## [REQUIRED WORK]
Every line below that holds "full" must be copied.

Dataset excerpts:
========
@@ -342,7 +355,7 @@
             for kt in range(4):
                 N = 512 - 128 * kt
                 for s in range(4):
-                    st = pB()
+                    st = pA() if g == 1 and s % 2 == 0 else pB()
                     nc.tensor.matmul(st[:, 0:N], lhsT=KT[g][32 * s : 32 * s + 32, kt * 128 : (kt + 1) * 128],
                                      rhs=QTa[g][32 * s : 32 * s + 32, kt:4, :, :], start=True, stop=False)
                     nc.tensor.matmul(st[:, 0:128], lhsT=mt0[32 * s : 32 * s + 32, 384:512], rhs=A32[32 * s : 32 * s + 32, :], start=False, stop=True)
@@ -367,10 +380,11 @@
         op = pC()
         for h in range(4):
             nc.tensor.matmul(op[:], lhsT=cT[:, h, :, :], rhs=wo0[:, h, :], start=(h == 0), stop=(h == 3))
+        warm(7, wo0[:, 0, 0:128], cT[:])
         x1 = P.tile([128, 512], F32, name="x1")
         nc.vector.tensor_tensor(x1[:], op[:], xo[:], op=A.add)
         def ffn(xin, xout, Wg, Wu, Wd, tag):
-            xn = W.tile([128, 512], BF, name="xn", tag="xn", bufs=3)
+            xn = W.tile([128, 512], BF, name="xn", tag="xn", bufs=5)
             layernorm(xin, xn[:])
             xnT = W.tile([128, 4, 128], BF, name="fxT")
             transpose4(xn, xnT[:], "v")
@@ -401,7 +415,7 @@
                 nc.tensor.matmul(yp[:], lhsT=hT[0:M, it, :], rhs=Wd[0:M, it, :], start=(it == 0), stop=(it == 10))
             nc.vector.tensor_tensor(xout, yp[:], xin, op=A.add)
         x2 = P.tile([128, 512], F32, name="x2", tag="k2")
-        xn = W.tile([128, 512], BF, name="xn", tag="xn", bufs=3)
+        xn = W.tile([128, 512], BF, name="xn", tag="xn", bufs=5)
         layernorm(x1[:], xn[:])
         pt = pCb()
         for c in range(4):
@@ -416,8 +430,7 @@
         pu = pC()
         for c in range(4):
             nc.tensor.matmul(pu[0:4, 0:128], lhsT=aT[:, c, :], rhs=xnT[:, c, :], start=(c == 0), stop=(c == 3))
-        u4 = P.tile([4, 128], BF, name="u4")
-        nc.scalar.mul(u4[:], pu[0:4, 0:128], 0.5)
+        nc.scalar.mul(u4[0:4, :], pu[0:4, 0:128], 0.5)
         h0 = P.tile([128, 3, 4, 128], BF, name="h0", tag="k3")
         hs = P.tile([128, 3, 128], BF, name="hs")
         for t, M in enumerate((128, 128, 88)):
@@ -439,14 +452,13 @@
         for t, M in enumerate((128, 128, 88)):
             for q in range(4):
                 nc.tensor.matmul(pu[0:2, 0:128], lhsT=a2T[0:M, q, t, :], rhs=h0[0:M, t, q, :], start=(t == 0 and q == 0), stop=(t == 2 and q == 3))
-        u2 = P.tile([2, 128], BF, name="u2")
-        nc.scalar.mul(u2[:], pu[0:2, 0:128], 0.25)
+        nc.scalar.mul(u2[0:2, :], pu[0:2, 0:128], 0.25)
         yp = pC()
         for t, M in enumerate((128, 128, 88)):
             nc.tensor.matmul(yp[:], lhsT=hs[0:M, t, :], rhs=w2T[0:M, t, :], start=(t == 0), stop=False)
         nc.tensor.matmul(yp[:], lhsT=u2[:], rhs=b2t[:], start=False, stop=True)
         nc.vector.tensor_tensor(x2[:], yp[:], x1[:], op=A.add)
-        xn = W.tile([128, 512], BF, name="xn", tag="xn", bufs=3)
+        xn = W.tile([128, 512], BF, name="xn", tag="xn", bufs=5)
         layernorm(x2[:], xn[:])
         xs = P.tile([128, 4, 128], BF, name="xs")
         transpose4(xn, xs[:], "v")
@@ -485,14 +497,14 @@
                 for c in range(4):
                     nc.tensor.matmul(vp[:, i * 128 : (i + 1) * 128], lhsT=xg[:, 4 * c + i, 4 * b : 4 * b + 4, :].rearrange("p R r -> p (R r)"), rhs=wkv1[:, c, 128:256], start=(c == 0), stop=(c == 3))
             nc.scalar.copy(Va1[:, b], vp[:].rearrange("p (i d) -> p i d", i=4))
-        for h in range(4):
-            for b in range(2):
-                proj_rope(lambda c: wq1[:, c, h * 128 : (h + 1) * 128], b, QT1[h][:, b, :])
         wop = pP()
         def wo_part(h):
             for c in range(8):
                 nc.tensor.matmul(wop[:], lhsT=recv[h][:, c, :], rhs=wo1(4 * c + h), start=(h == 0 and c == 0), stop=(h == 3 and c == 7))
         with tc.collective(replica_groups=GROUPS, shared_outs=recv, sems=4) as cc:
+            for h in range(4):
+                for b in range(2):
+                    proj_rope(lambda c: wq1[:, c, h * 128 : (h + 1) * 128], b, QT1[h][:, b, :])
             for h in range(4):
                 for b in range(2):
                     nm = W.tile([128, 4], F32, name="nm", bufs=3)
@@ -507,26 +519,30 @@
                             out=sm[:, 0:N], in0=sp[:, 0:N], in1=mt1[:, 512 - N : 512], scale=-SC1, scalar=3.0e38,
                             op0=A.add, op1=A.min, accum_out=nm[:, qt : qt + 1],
========
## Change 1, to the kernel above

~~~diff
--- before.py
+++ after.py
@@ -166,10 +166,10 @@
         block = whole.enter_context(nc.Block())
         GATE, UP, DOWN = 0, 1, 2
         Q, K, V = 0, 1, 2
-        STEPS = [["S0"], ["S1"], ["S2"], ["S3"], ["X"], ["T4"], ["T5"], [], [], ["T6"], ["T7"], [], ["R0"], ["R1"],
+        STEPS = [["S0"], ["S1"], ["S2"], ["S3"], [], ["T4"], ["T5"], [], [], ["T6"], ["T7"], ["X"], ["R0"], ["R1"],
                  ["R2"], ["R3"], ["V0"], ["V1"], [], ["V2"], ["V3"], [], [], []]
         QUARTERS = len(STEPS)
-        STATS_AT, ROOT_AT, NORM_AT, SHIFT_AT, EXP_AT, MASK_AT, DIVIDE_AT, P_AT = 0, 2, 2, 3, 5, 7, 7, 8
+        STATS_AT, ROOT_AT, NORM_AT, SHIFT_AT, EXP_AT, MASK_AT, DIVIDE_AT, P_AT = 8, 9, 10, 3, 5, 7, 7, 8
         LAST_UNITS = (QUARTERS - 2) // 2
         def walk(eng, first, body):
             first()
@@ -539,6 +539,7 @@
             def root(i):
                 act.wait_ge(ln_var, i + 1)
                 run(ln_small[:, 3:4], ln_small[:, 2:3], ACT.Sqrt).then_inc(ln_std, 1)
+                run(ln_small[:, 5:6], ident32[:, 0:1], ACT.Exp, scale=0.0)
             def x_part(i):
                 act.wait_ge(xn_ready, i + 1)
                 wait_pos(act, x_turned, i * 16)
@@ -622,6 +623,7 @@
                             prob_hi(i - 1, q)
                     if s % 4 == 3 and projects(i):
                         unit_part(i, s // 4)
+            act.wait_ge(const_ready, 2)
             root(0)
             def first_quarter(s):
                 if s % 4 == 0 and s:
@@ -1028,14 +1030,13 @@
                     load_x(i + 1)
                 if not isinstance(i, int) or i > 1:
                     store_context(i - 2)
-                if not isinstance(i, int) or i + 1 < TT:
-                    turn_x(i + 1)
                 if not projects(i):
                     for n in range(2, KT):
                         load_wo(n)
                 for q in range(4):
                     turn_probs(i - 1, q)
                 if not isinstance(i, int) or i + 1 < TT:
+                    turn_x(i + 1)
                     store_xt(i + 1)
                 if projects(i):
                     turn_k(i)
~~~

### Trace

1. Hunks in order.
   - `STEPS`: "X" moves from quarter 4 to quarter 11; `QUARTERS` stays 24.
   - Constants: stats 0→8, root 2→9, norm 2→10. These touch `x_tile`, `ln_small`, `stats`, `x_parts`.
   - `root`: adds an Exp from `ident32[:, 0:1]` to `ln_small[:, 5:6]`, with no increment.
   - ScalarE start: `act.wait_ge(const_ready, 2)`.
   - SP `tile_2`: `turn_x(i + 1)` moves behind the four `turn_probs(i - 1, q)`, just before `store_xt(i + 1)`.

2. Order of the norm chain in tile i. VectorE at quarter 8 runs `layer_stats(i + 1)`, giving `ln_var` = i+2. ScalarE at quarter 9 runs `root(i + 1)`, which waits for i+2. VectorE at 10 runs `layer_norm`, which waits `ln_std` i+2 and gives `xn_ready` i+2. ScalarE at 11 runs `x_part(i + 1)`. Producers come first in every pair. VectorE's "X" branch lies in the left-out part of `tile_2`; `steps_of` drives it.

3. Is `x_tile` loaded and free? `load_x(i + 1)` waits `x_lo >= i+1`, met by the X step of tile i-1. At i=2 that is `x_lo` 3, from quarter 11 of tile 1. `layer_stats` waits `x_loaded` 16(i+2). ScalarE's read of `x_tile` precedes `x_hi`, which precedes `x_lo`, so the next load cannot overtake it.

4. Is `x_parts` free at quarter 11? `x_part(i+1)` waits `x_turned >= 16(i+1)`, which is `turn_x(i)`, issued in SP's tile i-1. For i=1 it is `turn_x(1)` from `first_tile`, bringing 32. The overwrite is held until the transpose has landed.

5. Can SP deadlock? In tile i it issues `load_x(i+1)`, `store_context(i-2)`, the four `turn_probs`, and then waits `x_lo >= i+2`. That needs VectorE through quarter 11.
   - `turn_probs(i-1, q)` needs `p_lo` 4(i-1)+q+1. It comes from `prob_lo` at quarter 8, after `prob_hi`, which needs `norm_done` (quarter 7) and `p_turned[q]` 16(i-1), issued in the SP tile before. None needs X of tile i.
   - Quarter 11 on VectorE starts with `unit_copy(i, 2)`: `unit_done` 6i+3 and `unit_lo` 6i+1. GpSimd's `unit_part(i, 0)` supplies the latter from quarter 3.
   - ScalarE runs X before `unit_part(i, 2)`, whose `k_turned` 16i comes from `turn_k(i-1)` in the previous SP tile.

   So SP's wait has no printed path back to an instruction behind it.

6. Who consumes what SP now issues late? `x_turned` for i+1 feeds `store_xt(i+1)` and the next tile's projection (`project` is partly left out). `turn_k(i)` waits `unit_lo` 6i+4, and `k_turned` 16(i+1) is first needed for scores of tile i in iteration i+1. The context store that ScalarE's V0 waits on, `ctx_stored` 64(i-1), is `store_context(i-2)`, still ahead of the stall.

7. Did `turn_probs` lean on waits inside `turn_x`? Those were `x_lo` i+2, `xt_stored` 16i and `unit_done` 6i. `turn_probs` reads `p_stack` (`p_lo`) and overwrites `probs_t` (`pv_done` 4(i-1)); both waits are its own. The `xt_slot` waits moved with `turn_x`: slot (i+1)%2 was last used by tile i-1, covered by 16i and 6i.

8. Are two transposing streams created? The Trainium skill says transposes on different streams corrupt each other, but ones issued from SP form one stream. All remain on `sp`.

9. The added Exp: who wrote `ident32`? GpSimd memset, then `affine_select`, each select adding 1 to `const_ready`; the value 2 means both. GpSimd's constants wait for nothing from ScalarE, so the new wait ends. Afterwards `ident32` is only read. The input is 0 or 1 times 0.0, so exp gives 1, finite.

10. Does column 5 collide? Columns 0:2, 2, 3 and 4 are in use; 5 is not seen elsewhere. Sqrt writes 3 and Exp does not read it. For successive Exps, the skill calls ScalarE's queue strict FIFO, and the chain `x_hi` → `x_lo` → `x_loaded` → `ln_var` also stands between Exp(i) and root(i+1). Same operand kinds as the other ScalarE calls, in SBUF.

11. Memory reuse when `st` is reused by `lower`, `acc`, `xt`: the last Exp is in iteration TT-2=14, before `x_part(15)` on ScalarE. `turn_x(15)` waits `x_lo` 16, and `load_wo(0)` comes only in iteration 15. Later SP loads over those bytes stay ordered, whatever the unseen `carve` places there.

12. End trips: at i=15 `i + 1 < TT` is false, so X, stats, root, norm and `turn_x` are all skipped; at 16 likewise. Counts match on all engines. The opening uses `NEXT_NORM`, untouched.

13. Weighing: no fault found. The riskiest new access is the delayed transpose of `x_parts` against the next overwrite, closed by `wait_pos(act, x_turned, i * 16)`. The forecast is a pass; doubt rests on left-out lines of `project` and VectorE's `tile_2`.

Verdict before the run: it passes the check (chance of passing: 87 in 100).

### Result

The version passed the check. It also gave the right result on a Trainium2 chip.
========
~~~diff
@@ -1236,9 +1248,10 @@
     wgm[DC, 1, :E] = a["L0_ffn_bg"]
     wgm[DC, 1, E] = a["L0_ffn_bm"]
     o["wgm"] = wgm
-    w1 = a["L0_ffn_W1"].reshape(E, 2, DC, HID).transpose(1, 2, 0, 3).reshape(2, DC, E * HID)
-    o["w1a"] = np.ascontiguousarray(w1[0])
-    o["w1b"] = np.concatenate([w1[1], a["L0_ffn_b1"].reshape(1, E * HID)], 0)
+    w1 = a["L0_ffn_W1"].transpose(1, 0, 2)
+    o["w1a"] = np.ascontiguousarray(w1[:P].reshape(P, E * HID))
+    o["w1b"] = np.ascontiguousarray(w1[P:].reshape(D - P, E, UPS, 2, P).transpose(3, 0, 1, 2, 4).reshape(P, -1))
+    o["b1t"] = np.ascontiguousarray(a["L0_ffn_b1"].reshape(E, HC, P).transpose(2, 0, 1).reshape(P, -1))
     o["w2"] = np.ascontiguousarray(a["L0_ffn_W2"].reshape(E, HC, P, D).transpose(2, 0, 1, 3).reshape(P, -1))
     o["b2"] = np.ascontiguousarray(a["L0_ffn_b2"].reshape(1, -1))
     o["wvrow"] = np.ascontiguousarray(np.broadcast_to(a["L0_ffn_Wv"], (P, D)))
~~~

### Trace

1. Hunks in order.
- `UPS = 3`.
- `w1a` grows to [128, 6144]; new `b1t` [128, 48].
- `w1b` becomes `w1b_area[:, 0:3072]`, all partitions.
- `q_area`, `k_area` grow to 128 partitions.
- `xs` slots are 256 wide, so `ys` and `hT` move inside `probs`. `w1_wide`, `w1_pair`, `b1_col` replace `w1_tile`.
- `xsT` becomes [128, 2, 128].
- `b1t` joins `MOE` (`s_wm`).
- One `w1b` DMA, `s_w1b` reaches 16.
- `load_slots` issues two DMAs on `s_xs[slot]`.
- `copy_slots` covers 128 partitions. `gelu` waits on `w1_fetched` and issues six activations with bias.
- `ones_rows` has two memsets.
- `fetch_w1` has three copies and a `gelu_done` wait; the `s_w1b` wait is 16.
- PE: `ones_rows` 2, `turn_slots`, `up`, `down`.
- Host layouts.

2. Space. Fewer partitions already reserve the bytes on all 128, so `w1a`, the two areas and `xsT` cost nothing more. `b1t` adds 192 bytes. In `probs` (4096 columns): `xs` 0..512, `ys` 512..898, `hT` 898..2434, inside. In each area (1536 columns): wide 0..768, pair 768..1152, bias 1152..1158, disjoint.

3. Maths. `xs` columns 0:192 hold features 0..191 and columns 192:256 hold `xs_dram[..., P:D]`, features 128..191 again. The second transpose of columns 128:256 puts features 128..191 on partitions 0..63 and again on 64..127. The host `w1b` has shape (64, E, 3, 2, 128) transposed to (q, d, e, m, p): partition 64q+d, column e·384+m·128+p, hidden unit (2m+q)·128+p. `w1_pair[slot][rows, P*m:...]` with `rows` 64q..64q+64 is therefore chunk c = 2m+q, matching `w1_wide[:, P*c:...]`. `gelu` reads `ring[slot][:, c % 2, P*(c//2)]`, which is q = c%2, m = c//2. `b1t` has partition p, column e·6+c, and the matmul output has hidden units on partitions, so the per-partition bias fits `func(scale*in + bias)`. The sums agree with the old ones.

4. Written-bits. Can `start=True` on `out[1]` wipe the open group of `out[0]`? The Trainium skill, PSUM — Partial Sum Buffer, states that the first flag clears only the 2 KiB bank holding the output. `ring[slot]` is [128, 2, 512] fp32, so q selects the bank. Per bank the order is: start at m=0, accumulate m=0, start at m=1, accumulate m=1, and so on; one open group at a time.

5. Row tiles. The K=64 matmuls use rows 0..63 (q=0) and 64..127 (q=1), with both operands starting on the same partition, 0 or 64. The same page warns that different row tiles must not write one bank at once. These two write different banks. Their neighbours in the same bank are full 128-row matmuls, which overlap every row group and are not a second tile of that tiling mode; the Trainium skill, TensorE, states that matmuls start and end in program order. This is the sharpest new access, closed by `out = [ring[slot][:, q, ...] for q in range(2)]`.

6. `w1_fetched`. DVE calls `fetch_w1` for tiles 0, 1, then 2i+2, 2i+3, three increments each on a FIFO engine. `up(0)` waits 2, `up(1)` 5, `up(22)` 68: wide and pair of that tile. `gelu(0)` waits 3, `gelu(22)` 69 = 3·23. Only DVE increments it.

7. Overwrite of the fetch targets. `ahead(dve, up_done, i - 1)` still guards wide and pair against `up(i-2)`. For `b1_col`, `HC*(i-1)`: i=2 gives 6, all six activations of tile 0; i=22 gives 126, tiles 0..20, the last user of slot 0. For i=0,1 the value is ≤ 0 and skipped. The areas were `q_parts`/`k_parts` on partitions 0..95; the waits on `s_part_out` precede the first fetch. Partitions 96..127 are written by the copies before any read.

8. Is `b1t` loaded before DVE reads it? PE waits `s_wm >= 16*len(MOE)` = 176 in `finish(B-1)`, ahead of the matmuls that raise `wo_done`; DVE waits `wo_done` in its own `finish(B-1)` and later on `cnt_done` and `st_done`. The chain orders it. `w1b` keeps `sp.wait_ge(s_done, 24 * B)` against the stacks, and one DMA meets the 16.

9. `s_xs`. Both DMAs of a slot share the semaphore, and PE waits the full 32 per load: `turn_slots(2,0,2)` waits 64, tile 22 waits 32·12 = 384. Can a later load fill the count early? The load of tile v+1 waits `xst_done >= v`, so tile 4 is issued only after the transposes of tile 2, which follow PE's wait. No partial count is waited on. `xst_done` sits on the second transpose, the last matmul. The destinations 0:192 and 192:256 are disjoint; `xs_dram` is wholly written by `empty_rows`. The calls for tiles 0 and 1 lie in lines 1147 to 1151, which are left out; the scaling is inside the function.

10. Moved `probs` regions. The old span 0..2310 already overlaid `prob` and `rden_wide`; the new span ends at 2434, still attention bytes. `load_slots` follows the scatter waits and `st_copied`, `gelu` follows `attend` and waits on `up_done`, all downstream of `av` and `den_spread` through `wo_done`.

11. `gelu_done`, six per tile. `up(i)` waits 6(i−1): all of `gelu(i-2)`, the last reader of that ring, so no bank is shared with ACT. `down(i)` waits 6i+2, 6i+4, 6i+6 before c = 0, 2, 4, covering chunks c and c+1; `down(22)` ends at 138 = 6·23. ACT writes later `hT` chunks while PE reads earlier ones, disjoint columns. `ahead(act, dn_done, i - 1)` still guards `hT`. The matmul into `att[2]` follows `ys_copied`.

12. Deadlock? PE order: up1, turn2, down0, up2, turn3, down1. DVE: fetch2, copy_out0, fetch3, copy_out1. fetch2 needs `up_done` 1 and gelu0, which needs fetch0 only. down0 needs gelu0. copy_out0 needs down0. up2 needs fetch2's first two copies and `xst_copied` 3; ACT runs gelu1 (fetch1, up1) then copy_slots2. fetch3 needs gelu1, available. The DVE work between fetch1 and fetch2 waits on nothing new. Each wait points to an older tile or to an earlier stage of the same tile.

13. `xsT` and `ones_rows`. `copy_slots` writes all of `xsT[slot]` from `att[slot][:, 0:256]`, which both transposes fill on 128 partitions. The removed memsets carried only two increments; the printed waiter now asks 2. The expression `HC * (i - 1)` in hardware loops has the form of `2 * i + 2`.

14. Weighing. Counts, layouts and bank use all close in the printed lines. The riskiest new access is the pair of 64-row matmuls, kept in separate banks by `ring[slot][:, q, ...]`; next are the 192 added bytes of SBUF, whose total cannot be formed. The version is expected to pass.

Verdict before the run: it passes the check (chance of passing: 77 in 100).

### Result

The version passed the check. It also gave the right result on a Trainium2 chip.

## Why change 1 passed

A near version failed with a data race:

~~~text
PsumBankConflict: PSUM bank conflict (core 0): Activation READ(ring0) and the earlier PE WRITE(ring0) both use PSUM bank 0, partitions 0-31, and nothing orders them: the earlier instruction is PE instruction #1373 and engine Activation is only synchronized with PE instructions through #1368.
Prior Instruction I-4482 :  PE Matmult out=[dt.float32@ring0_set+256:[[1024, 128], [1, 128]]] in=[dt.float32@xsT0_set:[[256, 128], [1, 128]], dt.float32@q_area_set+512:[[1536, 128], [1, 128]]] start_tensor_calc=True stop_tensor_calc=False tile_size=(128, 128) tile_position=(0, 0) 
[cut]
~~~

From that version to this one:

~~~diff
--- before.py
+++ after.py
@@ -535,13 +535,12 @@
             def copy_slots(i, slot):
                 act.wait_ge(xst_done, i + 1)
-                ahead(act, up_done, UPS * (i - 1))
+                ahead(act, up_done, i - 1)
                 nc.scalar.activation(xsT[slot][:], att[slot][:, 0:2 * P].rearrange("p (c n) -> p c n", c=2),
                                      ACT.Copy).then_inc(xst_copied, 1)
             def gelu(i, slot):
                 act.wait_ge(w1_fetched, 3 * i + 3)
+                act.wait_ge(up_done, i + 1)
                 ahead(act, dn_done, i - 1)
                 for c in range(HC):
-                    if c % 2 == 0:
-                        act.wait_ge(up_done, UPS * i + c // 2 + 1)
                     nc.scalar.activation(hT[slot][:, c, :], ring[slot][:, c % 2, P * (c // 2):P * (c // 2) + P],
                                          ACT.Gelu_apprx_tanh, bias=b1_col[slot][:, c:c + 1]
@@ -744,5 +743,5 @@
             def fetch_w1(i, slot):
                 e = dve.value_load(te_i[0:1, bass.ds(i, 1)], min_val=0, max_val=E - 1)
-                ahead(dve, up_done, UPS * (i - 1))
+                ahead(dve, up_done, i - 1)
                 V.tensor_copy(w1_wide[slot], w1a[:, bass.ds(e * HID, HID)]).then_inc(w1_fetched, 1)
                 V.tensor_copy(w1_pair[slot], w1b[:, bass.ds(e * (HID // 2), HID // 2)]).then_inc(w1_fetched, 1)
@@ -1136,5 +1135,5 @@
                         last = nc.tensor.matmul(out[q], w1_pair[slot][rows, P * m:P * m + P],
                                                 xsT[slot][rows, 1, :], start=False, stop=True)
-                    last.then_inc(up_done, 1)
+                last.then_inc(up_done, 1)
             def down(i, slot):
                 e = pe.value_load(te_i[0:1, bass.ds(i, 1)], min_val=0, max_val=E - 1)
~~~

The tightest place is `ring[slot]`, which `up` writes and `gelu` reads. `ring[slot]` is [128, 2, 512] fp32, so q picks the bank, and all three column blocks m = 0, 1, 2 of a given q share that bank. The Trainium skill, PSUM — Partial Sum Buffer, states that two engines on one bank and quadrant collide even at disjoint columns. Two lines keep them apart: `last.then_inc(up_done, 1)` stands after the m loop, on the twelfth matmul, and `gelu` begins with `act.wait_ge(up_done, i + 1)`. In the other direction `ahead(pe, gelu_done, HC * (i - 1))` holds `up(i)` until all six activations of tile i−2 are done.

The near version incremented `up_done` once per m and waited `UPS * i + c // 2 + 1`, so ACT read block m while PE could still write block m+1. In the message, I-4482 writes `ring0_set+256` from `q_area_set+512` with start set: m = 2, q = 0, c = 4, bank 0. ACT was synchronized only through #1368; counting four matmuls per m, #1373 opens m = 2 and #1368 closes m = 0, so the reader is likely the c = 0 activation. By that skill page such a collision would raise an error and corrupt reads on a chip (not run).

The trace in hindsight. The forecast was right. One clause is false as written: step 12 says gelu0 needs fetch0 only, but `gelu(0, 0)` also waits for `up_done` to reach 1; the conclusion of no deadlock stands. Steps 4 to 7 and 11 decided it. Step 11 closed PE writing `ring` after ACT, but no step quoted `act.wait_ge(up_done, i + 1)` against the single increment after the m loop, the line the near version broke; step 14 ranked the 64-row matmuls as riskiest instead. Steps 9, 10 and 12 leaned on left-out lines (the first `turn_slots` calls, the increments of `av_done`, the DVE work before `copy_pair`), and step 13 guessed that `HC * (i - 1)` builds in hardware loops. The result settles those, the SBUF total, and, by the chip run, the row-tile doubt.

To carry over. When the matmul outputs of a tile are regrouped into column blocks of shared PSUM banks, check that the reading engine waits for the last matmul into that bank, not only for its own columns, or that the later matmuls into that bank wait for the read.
========
## [SOLUTION TO THIS TASK]
5. Row tiles. The K=64 matmuls use rows 0..63 (q=0) and 64..127 (q=1), with both operands starting on the same partition, 0 or 64. The same page warns that different row tiles must not write one bank at once. These two write different banks. Their neighbours in the same bank are full 128-row matmuls, which overlap every row group and are not a second tile of that tiling mode; the Trainium skill, TensorE, states that matmuls start and end in program order. This is the sharpest new access, closed by `out = [ring[slot][:, q, ...] for q in range(2)]`.
9. `s_xs`. Both DMAs of a slot share the semaphore, and PE waits the full 32 per load: `turn_slots(2,0,2)` waits 64, tile 22 waits 32·12 = 384. Can a later load fill the count early? The load of tile v+1 waits `xst_done >= v`, so tile 4 is issued only after the transposes of tile 2, which follow PE's wait. No partial count is waited on. `xst_done` sits on the second transpose, the last matmul. The destinations 0:192 and 192:256 are disjoint; `xs_dram` is wholly written by `empty_rows`. The calls for tiles 0 and 1 lie in lines 1147 to 1151, which are left out; the scaling is inside the function.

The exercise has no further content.